Abstract

There is good epidemiological evidence that melanin in the skin protects against sunburn and skin cancer resulting from excessive ultraviolet radiation (UVR) exposure. Melanin is synthesized in a multistep biochemical pathway within specialized cell types in human skin called melanocytes situated in the epidermis. UV light causes an increase in melanocyte‐stimulating hormone (α‐MSH) receptor activity on cutaneous melanocytes (MC1‐R) that results in an increase of eumelanin within the epidermal melanocytes. Melanotan is a synthetic analogue of α‐MSH with potent melanogenic activity in animals and humans. We have recently completed a double‐blind, randomized controlled study in 80 healthy Caucasian adult subjects. A fixed dose of Melanotan (0.16 mg/kg/day) or placebo in a 3 : 1 ratio was given as three cycles of daily subcutaneous injections over 10 days each month for three consecutive months. Changes in skin pigmentation were quantified by serial skin reflectance measurements and UVR injury, as determined by ×3 MED exposure to broadband UVR, was assessed by measurement of apoptosis (sunburn cells). Results demonstrated that a highly significant increase in skin melanin was attained in all subjects on active treatment compared with placebo, and this was especially pronounced in subjects with lighter skin types (Fitzpatrick I and II; P < 0.0001). In these latter subjects, significant sunburn protection was also determined.

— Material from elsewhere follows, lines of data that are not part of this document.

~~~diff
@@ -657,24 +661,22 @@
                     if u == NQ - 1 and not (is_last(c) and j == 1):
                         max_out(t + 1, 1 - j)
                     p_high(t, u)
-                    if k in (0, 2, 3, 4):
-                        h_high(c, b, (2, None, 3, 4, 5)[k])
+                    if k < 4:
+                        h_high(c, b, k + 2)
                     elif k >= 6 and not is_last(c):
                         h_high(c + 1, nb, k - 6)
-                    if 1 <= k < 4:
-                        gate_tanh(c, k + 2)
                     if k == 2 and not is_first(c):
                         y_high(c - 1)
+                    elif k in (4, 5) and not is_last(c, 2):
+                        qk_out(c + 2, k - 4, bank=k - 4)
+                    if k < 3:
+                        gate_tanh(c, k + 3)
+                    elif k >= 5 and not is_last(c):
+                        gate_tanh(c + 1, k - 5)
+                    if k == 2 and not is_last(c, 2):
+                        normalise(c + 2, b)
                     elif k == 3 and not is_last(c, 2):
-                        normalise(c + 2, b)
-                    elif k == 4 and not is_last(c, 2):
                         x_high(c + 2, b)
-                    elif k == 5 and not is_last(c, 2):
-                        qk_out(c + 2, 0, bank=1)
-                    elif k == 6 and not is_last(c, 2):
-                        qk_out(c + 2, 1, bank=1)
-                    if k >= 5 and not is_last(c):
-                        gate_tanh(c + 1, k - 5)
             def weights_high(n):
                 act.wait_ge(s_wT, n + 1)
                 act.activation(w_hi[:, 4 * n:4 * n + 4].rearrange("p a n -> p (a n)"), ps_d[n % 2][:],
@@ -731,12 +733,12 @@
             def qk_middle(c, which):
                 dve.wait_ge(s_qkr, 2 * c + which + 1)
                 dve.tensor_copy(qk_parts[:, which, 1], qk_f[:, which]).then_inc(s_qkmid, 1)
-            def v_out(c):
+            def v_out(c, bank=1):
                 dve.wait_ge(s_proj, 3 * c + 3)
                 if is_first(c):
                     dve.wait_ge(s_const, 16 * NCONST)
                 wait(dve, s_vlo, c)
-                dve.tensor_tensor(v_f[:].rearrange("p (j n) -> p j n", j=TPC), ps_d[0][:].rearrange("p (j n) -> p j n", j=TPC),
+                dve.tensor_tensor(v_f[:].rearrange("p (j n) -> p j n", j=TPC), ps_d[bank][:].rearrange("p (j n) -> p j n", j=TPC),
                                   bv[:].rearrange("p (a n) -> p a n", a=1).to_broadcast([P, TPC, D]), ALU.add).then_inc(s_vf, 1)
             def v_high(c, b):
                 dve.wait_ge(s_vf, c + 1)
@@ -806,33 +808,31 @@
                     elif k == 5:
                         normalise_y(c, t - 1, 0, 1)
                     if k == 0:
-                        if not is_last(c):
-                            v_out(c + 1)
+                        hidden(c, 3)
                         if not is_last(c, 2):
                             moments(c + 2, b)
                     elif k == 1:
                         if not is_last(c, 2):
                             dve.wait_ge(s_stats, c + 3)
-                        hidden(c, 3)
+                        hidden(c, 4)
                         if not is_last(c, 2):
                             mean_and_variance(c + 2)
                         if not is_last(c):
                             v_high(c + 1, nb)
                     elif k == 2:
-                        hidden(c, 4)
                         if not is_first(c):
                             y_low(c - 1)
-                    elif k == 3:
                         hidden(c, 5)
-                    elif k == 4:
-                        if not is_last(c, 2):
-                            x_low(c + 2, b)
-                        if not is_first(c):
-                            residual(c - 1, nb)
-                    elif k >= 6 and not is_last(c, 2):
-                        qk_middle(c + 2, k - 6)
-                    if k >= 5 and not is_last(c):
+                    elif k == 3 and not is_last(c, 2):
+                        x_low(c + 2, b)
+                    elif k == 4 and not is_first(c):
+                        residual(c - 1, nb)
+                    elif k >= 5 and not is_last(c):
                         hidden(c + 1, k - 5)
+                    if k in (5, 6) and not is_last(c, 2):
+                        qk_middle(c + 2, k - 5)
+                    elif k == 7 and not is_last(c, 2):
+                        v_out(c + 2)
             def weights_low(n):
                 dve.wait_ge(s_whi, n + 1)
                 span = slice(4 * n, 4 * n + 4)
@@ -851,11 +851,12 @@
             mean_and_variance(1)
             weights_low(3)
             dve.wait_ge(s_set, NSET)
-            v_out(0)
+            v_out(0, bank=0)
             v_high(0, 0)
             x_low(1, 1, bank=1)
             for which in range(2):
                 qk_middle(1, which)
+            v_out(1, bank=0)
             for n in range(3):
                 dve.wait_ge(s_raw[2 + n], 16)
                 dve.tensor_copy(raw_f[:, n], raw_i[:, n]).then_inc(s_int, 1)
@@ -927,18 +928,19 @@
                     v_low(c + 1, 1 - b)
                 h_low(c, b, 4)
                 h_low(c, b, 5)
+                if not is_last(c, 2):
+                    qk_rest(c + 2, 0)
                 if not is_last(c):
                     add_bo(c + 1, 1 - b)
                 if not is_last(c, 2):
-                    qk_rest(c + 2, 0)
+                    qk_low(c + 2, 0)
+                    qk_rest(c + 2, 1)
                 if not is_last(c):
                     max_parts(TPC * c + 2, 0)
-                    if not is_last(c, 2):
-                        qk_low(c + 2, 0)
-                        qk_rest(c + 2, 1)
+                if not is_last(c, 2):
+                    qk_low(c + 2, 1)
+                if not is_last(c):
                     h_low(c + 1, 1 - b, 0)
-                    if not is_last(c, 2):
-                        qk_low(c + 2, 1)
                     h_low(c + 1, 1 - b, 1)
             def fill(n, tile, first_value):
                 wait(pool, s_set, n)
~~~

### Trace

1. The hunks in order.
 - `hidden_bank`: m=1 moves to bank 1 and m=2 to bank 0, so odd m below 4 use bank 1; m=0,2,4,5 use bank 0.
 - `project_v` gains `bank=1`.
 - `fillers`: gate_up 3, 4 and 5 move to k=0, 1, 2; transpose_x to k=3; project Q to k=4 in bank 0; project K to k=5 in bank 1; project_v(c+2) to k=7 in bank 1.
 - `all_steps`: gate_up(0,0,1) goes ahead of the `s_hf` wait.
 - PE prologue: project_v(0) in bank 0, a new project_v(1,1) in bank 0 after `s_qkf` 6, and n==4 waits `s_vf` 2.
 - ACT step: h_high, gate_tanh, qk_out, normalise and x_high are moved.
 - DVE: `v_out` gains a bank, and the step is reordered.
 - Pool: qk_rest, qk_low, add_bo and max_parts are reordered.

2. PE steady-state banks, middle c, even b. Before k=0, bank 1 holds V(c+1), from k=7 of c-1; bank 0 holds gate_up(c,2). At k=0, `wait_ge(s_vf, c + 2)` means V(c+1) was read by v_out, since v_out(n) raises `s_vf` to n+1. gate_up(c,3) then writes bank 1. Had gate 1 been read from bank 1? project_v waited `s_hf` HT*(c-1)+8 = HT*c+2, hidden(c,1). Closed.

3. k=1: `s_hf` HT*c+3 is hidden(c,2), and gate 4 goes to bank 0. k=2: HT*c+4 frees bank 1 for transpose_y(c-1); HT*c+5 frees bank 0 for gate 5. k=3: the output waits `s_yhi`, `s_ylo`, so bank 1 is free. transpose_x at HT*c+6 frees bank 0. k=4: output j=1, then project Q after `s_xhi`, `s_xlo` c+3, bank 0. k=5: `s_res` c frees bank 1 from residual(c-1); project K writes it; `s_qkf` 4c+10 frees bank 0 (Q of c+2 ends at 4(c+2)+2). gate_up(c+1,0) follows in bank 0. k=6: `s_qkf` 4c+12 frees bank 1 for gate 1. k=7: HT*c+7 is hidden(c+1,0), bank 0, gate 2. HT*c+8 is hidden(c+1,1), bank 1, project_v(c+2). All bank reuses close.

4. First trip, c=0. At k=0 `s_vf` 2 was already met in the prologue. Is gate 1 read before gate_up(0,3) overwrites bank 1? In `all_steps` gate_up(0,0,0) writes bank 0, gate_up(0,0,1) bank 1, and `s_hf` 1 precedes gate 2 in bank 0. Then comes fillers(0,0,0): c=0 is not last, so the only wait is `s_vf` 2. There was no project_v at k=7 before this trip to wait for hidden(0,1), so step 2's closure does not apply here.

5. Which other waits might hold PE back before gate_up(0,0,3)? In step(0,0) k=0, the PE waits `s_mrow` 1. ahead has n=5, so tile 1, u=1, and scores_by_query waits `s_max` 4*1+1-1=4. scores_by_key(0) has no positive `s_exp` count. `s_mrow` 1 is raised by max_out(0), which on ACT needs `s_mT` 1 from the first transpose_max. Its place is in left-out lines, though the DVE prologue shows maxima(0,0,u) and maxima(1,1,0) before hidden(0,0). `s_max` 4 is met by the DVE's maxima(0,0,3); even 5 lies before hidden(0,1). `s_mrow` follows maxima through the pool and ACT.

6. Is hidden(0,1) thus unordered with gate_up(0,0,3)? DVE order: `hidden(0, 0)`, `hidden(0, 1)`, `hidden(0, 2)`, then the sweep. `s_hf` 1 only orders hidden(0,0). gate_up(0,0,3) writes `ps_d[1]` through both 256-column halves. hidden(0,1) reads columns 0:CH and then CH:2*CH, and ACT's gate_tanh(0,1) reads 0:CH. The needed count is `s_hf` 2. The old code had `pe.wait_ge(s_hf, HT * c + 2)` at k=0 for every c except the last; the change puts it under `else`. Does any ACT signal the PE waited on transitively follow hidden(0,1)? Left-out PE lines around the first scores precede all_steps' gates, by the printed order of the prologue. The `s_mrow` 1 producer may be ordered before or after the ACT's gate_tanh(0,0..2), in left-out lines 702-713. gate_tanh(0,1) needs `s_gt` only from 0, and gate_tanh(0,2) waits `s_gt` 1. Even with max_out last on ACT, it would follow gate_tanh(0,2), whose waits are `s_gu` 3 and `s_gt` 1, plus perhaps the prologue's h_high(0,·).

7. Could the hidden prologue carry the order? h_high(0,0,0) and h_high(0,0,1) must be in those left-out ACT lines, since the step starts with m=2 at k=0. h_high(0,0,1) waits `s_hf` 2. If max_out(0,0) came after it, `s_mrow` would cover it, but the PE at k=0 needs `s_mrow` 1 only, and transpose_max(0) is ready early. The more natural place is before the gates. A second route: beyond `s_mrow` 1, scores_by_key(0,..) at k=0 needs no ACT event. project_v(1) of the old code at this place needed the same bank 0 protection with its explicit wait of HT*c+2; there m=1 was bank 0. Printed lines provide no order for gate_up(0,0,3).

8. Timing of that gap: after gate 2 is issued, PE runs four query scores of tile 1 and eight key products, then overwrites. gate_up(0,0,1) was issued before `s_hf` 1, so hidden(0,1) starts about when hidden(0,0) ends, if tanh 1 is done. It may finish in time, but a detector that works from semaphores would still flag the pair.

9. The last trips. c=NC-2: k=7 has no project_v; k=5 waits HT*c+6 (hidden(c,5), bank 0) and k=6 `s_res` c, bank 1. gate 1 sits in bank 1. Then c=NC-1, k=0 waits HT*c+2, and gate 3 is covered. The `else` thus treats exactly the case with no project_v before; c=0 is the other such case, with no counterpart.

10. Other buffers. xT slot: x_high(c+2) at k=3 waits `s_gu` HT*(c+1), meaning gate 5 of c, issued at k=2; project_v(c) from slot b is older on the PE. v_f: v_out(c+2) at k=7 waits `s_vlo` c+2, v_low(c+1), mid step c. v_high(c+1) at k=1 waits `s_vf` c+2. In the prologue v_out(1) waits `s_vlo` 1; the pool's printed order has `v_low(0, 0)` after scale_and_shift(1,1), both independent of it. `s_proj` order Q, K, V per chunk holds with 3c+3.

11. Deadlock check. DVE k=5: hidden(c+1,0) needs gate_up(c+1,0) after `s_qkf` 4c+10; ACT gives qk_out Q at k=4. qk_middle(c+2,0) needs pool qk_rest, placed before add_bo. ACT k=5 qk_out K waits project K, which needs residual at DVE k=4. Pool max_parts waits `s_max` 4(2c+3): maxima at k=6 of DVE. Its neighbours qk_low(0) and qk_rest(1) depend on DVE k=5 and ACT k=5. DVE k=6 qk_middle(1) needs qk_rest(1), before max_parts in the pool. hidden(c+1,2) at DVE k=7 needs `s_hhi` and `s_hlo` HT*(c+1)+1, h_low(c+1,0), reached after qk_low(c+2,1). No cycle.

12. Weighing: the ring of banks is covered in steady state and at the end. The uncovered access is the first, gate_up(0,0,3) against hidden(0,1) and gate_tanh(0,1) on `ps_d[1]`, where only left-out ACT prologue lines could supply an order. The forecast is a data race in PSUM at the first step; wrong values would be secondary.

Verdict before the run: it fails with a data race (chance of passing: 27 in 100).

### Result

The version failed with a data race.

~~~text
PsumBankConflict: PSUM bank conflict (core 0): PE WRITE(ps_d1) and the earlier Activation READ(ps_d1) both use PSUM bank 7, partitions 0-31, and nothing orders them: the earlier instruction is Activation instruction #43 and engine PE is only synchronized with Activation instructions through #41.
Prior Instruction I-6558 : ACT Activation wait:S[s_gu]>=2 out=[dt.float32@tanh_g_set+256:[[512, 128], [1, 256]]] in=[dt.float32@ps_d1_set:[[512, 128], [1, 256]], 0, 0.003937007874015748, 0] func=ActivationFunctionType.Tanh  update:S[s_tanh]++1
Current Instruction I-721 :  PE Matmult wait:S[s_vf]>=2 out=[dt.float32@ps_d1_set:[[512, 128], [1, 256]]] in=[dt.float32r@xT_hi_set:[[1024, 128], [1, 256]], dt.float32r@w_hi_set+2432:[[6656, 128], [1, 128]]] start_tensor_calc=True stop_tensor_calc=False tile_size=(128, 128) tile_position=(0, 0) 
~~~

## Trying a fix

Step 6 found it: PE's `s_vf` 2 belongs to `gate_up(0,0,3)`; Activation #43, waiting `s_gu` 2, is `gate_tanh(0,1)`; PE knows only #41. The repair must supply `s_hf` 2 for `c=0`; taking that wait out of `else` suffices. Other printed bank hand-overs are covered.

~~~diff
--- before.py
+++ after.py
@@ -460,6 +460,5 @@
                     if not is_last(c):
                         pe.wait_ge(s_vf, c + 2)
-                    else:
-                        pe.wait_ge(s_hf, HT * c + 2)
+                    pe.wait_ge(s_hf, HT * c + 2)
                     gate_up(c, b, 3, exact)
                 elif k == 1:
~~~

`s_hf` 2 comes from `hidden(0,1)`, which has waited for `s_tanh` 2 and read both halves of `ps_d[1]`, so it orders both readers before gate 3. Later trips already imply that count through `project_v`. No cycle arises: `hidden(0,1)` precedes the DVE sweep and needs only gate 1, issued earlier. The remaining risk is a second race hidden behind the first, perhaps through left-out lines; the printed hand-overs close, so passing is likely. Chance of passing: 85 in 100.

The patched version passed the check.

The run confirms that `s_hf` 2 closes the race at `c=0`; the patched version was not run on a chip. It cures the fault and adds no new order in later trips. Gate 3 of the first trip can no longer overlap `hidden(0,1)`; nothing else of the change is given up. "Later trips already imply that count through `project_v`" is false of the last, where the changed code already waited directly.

The ability of Melanotan to stimulate melanin production without the associated UV‐induced skin damage may prove a useful adjunct to current photoprotective strategies to stem the marked rise in skin cancer incidence. Currently, we are studying the therapeutic efficacy of a slow‐release implant of Melanotan in skin disorders such as polymorphic light eruption and psoriasis.